• What you are asked to do: Word for word, give the entries back.

▬▬▬

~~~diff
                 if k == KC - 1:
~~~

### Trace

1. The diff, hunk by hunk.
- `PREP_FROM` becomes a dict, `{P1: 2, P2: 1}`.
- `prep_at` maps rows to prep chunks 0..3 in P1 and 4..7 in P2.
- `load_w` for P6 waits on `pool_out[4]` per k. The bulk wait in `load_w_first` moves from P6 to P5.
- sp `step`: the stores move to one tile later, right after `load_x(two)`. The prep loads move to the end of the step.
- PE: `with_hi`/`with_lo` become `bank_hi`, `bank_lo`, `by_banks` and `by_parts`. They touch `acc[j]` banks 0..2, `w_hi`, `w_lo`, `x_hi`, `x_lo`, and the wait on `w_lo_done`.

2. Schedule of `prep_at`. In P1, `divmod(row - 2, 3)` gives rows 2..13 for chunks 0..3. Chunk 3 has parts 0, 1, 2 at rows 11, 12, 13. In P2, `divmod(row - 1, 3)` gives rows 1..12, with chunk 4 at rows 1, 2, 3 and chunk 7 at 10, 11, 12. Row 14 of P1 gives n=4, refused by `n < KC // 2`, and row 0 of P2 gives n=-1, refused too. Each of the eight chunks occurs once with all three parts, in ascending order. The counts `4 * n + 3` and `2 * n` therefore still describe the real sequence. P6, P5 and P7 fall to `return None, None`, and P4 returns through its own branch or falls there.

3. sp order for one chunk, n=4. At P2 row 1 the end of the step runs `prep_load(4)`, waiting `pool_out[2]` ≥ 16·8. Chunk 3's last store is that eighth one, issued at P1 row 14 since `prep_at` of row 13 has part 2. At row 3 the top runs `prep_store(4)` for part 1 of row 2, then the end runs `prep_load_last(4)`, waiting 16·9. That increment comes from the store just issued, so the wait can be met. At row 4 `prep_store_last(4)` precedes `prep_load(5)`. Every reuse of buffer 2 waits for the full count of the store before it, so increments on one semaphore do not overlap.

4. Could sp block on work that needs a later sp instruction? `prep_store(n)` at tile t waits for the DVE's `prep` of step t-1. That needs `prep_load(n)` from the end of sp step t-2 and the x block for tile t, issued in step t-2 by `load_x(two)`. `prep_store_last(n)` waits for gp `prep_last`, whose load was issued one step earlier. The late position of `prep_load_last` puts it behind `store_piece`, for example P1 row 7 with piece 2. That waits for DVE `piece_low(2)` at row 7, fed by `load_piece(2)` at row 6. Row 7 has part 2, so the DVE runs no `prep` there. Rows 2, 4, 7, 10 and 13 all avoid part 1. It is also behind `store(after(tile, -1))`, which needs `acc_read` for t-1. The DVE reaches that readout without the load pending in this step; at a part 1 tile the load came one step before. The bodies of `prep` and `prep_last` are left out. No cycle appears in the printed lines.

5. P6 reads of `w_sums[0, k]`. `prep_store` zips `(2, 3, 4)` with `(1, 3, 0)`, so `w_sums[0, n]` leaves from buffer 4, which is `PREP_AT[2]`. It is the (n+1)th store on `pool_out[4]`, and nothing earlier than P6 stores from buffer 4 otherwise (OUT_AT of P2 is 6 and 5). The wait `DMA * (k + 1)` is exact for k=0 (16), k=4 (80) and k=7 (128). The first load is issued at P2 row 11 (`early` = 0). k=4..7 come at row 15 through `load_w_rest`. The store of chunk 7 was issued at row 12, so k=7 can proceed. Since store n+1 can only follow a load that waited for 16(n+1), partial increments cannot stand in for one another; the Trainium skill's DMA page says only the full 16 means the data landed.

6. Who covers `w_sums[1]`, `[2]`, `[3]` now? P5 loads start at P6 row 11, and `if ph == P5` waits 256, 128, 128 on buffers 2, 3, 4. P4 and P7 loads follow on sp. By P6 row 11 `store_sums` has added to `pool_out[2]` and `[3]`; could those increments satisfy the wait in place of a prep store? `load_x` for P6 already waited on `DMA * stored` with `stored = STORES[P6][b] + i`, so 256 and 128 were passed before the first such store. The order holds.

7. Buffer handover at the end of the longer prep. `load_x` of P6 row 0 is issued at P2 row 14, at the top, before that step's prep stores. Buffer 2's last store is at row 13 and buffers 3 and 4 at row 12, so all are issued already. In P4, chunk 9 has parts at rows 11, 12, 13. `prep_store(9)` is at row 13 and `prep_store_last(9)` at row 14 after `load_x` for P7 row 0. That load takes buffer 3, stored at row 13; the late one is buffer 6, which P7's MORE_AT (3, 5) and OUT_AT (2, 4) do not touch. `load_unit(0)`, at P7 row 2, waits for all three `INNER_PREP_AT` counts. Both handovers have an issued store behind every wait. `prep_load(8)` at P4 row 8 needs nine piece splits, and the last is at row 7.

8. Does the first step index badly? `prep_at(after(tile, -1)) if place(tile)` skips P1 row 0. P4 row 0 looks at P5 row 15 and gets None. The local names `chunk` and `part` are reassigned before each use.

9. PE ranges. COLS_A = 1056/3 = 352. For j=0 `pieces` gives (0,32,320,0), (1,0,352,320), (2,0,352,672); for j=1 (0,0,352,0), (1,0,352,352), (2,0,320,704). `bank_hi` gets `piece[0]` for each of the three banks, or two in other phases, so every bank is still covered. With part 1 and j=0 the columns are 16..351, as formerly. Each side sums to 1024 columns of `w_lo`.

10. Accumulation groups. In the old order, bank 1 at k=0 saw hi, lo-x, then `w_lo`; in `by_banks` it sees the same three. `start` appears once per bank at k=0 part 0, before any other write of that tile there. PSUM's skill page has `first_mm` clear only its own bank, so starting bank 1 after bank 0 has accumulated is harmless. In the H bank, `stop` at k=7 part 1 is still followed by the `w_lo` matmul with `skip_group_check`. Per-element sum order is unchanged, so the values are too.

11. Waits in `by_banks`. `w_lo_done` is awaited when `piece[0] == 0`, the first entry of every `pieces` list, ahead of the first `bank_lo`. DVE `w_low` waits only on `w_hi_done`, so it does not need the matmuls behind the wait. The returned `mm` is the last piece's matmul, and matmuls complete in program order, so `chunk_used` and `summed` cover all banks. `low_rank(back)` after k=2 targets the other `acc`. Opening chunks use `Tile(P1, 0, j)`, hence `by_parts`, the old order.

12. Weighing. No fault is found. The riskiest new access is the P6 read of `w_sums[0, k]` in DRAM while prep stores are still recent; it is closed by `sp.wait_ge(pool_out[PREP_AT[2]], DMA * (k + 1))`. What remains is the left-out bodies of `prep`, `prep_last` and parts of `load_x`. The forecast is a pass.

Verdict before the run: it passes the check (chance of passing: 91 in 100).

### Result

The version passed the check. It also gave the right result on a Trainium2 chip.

▬▬▬

• Task solution:
~~~diff
                 if k == KC - 1:
~~~

### Trace

1. The diff, hunk by hunk.
- `PREP_FROM` becomes a dict, `{P1: 2, P2: 1}`.
- `prep_at` maps rows to prep chunks 0..3 in P1 and 4..7 in P2.
- `load_w` for P6 waits on `pool_out[4]` per k. The bulk wait in `load_w_first` moves from P6 to P5.
- sp `step`: the stores move to one tile later, right after `load_x(two)`. The prep loads move to the end of the step.
- PE: `with_hi`/`with_lo` become `bank_hi`, `bank_lo`, `by_banks` and `by_parts`. They touch `acc[j]` banks 0..2, `w_hi`, `w_lo`, `x_hi`, `x_lo`, and the wait on `w_lo_done`.

2. Schedule of `prep_at`. In P1, `divmod(row - 2, 3)` gives rows 2..13 for chunks 0..3. Chunk 3 has parts 0, 1, 2 at rows 11, 12, 13. In P2, `divmod(row - 1, 3)` gives rows 1..12, with chunk 4 at rows 1, 2, 3 and chunk 7 at 10, 11, 12. Row 14 of P1 gives n=4, refused by `n < KC // 2`, and row 0 of P2 gives n=-1, refused too. Each of the eight chunks occurs once with all three parts, in ascending order. The counts `4 * n + 3` and `2 * n` therefore still describe the real sequence. P6, P5 and P7 fall to `return None, None`, and P4 returns through its own branch or falls there.

3. sp order for one chunk, n=4. At P2 row 1 the end of the step runs `prep_load(4)`, waiting `pool_out[2]` ≥ 16·8. Chunk 3's last store is that eighth one, issued at P1 row 14 since `prep_at` of row 13 has part 2. At row 3 the top runs `prep_store(4)` for part 1 of row 2, then the end runs `prep_load_last(4)`, waiting 16·9. That increment comes from the store just issued, so the wait can be met. At row 4 `prep_store_last(4)` precedes `prep_load(5)`. Every reuse of buffer 2 waits for the full count of the store before it, so increments on one semaphore do not overlap.

4. Could sp block on work that needs a later sp instruction? `prep_store(n)` at tile t waits for the DVE's `prep` of step t-1. That needs `prep_load(n)` from the end of sp step t-2 and the x block for tile t, issued in step t-2 by `load_x(two)`. `prep_store_last(n)` waits for gp `prep_last`, whose load was issued one step earlier. The late position of `prep_load_last` puts it behind `store_piece`, for example P1 row 7 with piece 2. That waits for DVE `piece_low(2)` at row 7, fed by `load_piece(2)` at row 6. Row 7 has part 2, so the DVE runs no `prep` there. Rows 2, 4, 7, 10 and 13 all avoid part 1. It is also behind `store(after(tile, -1))`, which needs `acc_read` for t-1. The DVE reaches that readout without the load pending in this step; at a part 1 tile the load came one step before. The bodies of `prep` and `prep_last` are left out. No cycle appears in the printed lines.

5. P6 reads of `w_sums[0, k]`. `prep_store` zips `(2, 3, 4)` with `(1, 3, 0)`, so `w_sums[0, n]` leaves from buffer 4, which is `PREP_AT[2]`. It is the (n+1)th store on `pool_out[4]`, and nothing earlier than P6 stores from buffer 4 otherwise (OUT_AT of P2 is 6 and 5). The wait `DMA * (k + 1)` is exact for k=0 (16), k=4 (80) and k=7 (128). The first load is issued at P2 row 11 (`early` = 0). k=4..7 come at row 15 through `load_w_rest`. The store of chunk 7 was issued at row 12, so k=7 can proceed. Since store n+1 can only follow a load that waited for 16(n+1), partial increments cannot stand in for one another; the Trainium skill's DMA page says only the full 16 means the data landed.

6. Who covers `w_sums[1]`, `[2]`, `[3]` now? P5 loads start at P6 row 11, and `if ph == P5` waits 256, 128, 128 on buffers 2, 3, 4. P4 and P7 loads follow on sp. By P6 row 11 `store_sums` has added to `pool_out[2]` and `[3]`; could those increments satisfy the wait in place of a prep store? `load_x` for P6 already waited on `DMA * stored` with `stored = STORES[P6][b] + i`, so 256 and 128 were passed before the first such store. The order holds.

7. Buffer handover at the end of the longer prep. `load_x` of P6 row 0 is issued at P2 row 14, at the top, before that step's prep stores. Buffer 2's last store is at row 13 and buffers 3 and 4 at row 12, so all are issued already. In P4, chunk 9 has parts at rows 11, 12, 13. `prep_store(9)` is at row 13 and `prep_store_last(9)` at row 14 after `load_x` for P7 row 0. That load takes buffer 3, stored at row 13; the late one is buffer 6, which P7's MORE_AT (3, 5) and OUT_AT (2, 4) do not touch. `load_unit(0)`, at P7 row 2, waits for all three `INNER_PREP_AT` counts. Both handovers have an issued store behind every wait. `prep_load(8)` at P4 row 8 needs nine piece splits, and the last is at row 7.

8. Does the first step index badly? `prep_at(after(tile, -1)) if place(tile)` skips P1 row 0. P4 row 0 looks at P5 row 15 and gets None. The local names `chunk` and `part` are reassigned before each use.

9. PE ranges. COLS_A = 1056/3 = 352. For j=0 `pieces` gives (0,32,320,0), (1,0,352,320), (2,0,352,672); for j=1 (0,0,352,0), (1,0,352,352), (2,0,320,704). `bank_hi` gets `piece[0]` for each of the three banks, or two in other phases, so every bank is still covered. With part 1 and j=0 the columns are 16..351, as formerly. Each side sums to 1024 columns of `w_lo`.

10. Accumulation groups. In the old order, bank 1 at k=0 saw hi, lo-x, then `w_lo`; in `by_banks` it sees the same three. `start` appears once per bank at k=0 part 0, before any other write of that tile there. PSUM's skill page has `first_mm` clear only its own bank, so starting bank 1 after bank 0 has accumulated is harmless. In the H bank, `stop` at k=7 part 1 is still followed by the `w_lo` matmul with `skip_group_check`. Per-element sum order is unchanged, so the values are too.

11. Waits in `by_banks`. `w_lo_done` is awaited when `piece[0] == 0`, the first entry of every `pieces` list, ahead of the first `bank_lo`. DVE `w_low` waits only on `w_hi_done`, so it does not need the matmuls behind the wait. The returned `mm` is the last piece's matmul, and matmuls complete in program order, so `chunk_used` and `summed` cover all banks. `low_rank(back)` after k=2 targets the other `acc`. Opening chunks use `Tile(P1, 0, j)`, hence `by_parts`, the old order.

12. Weighing. No fault is found. The riskiest new access is the P6 read of `w_sums[0, k]` in DRAM while prep stores are still recent; it is closed by `sp.wait_ge(pool_out[PREP_AT[2]], DMA * (k + 1))`. What remains is the left-out bodies of `prep`, `prep_last` and parts of `load_x`. The forecast is a pass.

Verdict before the run: it passes the check (chance of passing: 91 in 100).

### Result

The version passed the check. It also gave the right result on a Trainium2 chip.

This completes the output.